EXTRACTED DATA -

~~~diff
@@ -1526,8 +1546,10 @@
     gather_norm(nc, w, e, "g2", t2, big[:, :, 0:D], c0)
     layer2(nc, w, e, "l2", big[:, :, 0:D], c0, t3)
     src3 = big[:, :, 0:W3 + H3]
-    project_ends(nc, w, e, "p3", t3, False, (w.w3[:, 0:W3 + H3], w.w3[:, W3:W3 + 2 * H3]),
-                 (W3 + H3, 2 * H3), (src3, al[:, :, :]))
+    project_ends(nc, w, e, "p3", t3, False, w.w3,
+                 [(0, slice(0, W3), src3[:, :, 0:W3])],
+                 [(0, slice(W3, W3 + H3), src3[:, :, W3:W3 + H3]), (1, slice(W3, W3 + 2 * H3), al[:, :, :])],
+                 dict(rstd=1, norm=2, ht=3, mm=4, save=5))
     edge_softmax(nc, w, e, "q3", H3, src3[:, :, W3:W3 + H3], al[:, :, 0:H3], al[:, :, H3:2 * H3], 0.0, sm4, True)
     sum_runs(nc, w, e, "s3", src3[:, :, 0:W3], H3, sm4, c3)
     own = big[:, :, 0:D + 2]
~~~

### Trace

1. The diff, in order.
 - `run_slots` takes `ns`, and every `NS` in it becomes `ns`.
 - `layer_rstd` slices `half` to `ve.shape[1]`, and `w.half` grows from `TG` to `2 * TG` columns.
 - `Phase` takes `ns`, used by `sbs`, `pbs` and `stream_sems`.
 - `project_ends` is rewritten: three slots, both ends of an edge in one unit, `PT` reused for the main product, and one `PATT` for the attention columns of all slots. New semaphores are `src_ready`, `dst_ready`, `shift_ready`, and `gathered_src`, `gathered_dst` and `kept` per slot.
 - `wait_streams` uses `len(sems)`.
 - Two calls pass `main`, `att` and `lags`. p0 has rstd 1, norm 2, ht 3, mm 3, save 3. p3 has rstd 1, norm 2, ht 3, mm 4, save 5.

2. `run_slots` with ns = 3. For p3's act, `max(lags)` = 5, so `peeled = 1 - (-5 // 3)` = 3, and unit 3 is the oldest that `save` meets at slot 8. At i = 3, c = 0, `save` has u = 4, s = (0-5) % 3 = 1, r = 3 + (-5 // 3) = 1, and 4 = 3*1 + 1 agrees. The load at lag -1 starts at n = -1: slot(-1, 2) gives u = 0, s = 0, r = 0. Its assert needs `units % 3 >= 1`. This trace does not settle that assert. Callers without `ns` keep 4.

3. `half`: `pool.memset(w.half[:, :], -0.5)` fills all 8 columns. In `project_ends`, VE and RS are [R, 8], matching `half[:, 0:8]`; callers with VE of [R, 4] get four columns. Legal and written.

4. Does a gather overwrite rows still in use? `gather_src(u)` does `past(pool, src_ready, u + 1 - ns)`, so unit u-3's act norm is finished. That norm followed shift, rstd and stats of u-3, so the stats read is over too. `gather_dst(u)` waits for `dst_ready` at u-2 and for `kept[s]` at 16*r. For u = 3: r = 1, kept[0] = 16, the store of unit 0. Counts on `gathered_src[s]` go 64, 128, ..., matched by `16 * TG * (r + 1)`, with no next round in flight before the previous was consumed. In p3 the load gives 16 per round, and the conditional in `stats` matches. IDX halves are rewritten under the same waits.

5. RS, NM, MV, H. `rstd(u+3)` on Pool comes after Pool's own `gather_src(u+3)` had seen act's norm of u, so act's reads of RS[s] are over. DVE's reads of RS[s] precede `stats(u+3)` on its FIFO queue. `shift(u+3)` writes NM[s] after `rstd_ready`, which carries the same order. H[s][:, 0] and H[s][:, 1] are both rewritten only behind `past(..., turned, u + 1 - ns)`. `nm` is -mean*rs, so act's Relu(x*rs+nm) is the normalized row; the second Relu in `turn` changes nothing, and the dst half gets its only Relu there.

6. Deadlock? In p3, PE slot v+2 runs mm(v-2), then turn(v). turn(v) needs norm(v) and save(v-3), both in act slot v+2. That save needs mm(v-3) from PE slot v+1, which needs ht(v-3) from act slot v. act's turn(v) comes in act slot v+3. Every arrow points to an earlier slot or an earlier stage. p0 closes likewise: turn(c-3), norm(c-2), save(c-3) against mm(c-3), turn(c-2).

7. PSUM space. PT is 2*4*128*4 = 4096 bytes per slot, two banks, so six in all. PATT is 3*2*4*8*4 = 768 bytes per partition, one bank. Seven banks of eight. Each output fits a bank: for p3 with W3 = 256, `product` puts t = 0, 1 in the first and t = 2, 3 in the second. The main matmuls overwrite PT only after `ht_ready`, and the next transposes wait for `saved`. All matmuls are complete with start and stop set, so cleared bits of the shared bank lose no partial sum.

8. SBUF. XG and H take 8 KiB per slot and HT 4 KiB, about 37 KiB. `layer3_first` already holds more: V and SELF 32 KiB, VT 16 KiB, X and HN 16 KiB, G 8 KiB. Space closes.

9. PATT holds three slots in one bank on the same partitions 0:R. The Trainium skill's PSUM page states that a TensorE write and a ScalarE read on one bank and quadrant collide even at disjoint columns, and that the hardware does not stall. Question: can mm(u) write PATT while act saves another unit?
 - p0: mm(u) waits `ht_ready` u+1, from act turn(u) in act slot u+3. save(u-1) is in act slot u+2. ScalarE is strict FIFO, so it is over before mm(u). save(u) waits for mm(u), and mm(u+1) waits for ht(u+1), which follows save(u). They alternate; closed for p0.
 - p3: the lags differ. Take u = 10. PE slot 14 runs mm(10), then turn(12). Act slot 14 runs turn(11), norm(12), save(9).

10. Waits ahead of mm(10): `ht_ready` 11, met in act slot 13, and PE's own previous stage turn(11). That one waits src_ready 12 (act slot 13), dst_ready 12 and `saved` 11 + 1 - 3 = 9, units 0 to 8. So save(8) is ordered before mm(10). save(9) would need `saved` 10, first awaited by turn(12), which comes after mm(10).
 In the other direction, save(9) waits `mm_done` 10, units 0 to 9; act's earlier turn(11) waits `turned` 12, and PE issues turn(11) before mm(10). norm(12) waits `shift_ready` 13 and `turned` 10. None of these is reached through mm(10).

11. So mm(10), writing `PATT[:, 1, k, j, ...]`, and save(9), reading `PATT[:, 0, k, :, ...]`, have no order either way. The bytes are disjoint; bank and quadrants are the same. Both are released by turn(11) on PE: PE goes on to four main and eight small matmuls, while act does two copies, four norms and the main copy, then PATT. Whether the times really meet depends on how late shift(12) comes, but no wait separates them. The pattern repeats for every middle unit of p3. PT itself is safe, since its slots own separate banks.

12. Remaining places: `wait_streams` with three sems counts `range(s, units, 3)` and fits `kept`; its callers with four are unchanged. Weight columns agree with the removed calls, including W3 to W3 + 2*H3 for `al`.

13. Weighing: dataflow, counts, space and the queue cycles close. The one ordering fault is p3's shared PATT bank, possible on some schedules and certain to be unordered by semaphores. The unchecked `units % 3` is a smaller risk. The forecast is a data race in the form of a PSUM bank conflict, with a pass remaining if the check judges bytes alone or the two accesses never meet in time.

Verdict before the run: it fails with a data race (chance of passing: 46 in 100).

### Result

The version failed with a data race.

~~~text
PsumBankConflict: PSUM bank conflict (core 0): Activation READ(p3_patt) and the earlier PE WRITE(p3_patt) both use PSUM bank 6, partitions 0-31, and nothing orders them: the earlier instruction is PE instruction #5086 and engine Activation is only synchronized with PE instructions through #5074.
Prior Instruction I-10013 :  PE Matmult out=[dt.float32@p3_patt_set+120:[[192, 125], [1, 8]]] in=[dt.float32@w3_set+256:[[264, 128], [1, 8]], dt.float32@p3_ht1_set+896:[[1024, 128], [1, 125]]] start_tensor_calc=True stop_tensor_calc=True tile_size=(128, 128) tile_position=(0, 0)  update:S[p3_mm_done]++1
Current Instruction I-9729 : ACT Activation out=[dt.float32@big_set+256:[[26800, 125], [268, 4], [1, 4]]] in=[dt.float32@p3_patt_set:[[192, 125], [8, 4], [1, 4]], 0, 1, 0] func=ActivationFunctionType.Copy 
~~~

WORK INSTRUCTION - From the data, pick out every line that includes "takes".

TASK SOLUTION -
 - `run_slots` takes `ns`, and every `NS` in it becomes `ns`.
 - `Phase` takes `ns`, used by `sbs`, `pbs` and `stream_sems`.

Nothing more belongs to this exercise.